GloucesterTimes.com, Gloucester, MA

Opinion

December 13, 2012

The end of the Tea Party?

To the editor:

Another nail has been driven into the political coffin of the Tea Party, a movement that, just two years ago, was viewed as the ascendant force in American politics.

Sen. Jim DeMint of South Carolina, the Tea Party champion who once said health care reform would be President Obama’s “Waterloo,” sex education should be “abstinence only” in nature, undocumented immigrants were little more than stray dogs, and climate change was a hoax, to name just a few rightwing bizarro messages, has resigned from the Senate to become executive director of the increasingly far right and irrelevant Heritage Foundation.

It was further evidence the Tea Party is disintegrating, and the Republican Party is involved in its greatest internal battle since the days when Barry Goldwater and Nelson Rockefeller fought for control of the party.

On Dec. 6, the day DeMint announced his departure from the Senate, he went on Rush Limbaugh’s radio show. On the air, he issued what was a thinly veiled threat to Speaker John Boehner, who DeMint believes is not living up to the rightwing Tea Party’s ideological litmus tests. Limbaugh, of course, agreed with DeMint and heaped effusive praise upon him.

But Boehner is still the Speaker of the House and DeMint is a Tea Partier who, like Sarah Palin before him, is abandoning his political responsibilities and pledges he made to his constituents half way through his term to pursue a big pay check in the hyped up world of Washington media and so called “think tanks.”

But here’s the truth. DeMint is leaving because he is a loser, and he knows it.

DeMint, since 2010, has backed numerous Tea Party flops; including the anti-masturbation champion, Bible thumping, and one time dabbler in witchcraft, Christine O’Donnell in the Delaware Senate race.

In 2010, when Senate Majority Leader Harry Reid was considered extremely vulnerable in Nevada, DeMint and his fellow Tea Party crackpots secured the GOP Senate nomination for Sharon Angle. Angle’s campaign ran ads of scary looking Latino men and women that claimed those ominous looking Latinos were cheating young, white, Nevadans out of their rightful college educations.

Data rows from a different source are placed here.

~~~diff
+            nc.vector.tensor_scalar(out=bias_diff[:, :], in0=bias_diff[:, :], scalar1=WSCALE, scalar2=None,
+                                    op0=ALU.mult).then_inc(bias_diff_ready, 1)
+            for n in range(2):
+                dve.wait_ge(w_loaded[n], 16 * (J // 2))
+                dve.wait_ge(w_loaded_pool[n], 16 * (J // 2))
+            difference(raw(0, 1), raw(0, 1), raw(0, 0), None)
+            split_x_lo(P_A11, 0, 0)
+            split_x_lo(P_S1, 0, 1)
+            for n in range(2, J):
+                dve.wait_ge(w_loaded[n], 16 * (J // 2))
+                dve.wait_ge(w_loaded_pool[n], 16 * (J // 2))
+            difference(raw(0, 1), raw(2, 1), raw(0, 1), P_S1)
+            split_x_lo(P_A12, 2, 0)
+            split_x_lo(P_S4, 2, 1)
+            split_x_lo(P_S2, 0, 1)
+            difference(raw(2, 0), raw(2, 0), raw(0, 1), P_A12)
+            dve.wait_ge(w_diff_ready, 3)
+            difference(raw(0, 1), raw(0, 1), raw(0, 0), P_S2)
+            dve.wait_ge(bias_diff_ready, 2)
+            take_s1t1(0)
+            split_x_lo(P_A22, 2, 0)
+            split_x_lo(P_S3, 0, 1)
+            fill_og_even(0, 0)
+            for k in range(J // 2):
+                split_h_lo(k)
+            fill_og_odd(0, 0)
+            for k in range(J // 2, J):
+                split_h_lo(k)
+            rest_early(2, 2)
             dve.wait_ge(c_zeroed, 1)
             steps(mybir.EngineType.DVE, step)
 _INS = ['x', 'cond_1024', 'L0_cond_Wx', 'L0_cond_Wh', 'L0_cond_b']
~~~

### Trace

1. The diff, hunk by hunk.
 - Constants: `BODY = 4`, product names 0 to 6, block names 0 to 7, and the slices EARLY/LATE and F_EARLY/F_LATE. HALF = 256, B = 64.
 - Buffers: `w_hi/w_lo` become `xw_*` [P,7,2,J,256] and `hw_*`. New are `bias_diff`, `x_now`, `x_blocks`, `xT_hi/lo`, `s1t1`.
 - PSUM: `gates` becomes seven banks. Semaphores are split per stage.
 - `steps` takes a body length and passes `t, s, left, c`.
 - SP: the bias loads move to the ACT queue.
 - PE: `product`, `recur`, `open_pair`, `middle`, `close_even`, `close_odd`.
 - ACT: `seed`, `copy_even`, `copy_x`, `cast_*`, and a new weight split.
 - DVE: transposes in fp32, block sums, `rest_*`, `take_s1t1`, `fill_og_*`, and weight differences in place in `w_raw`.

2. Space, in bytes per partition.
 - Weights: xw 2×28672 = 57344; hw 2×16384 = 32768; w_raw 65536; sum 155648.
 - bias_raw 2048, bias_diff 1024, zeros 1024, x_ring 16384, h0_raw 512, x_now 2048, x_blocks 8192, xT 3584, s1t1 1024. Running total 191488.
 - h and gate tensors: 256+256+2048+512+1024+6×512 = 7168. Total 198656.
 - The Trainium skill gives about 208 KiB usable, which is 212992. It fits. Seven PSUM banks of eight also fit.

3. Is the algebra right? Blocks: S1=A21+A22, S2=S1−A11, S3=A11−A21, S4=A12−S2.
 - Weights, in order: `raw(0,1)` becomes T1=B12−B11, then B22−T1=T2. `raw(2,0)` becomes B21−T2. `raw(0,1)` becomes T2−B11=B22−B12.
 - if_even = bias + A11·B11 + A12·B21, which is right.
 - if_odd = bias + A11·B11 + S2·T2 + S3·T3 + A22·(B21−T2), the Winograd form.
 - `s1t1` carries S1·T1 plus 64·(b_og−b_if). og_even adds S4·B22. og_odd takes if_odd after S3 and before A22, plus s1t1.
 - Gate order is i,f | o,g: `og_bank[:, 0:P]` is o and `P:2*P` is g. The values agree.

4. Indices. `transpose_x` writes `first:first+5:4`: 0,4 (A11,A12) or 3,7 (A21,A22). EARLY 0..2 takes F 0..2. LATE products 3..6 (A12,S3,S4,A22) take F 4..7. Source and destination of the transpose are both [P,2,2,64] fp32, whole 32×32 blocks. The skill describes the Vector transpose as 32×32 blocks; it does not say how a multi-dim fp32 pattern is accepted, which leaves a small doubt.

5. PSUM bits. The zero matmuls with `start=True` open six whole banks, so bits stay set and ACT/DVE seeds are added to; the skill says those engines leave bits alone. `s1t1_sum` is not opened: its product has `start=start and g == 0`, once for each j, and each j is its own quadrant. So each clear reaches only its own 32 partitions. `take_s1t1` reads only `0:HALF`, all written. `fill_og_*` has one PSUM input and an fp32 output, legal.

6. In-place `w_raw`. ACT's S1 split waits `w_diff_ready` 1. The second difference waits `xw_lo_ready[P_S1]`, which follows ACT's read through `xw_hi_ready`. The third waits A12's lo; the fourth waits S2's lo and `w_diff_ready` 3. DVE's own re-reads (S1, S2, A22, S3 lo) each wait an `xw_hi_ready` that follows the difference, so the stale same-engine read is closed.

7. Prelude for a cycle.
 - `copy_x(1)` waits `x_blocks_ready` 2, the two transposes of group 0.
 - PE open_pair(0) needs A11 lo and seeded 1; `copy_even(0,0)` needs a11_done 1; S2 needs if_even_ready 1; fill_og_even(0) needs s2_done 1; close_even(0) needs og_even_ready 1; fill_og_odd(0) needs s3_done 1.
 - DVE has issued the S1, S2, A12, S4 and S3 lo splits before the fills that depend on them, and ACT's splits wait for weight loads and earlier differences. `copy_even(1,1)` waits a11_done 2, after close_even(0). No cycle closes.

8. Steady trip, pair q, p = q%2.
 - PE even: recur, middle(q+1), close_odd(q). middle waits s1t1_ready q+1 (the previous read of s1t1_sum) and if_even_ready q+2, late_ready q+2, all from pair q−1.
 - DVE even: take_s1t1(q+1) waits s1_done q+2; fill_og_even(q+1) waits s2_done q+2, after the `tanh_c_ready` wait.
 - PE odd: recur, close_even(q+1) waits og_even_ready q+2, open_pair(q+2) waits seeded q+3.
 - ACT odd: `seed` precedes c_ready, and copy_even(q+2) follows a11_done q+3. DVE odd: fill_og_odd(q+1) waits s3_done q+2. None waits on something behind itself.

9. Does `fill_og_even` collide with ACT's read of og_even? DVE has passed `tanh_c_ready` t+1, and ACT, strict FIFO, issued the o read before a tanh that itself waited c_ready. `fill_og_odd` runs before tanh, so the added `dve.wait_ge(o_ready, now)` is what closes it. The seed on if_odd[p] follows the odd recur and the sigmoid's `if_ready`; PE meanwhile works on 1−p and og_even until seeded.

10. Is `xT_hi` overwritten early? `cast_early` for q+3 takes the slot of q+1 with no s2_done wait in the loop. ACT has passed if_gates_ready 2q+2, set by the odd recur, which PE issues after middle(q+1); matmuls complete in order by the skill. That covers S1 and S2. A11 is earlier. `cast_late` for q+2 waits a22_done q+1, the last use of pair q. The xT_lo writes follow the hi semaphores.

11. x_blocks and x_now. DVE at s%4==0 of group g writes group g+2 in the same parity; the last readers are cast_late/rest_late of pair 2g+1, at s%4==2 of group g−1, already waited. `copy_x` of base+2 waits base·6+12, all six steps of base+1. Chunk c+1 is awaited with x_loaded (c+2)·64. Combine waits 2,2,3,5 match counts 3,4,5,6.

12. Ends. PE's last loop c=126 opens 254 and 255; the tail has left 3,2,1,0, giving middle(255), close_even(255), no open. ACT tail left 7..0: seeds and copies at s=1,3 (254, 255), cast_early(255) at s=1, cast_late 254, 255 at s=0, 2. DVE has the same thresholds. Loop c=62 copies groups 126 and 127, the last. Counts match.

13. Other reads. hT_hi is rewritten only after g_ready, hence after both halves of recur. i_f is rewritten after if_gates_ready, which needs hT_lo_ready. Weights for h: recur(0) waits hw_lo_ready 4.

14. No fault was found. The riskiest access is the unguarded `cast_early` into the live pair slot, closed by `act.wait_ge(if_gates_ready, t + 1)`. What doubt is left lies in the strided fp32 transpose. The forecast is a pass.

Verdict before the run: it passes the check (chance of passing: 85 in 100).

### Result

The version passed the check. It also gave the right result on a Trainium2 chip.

Angle was also easily defeated.

This year, DeMint supported Tea Party loons like Todd “Justifiable Rape” Aiken in Missouri, Richard “Pregnancy Caused By Rape Is Part Of God’s Plan” Mourdock in Indiana, and Allen “If Ballots Don’t Work, Bullets Will” West in Florida, to name just a few.

All three went down to well publicized defeat, as did numerous other, but less well known, DeMint-backed Tea Party candidates.

As the “fiscal cliff” negotiations grind on, it’s estimated that 44 Republicans in the House are quietly accepting the Bush tax cuts for the wealthiest 2 percent need to expire and those rates returned to where they were in the Clinton era.

Speaker Boehner recently purged several Tea Party extremists and obstructionists from key committee positions. He has also done the hard work of getting the adult members of his caucus on board to do the right thing by all the American people, not just the increasingly marginalized Tea Party types, and their wealthy, right wing, tax and government hating patrons.

He should be commended for doing both.

Public opinion, no doubt, is the driving force behind these shifts, but the Tea Party extremists, whose views a majority of voters rejected at the polls on Election Day, see such actions as not just disloyal to their cause, but patently un-American.

That’s what makes the movement so disturbing — even frightening.

We will have to wait to see how the “fiscal cliff” negotiations ultimately pan out, but two things are certain.

The Tea Party is imploding and the adults of the Republican party, including Karl Rove, are realizing that, whatever short term gains colluding with the Tea Party extremists may have provided in 2010, continuing to collude with the movement, as evidenced by this year’s election results, has become a big time, long term loser.

Those realizations are not just good news for the Republican party. They are good news for the nation as well.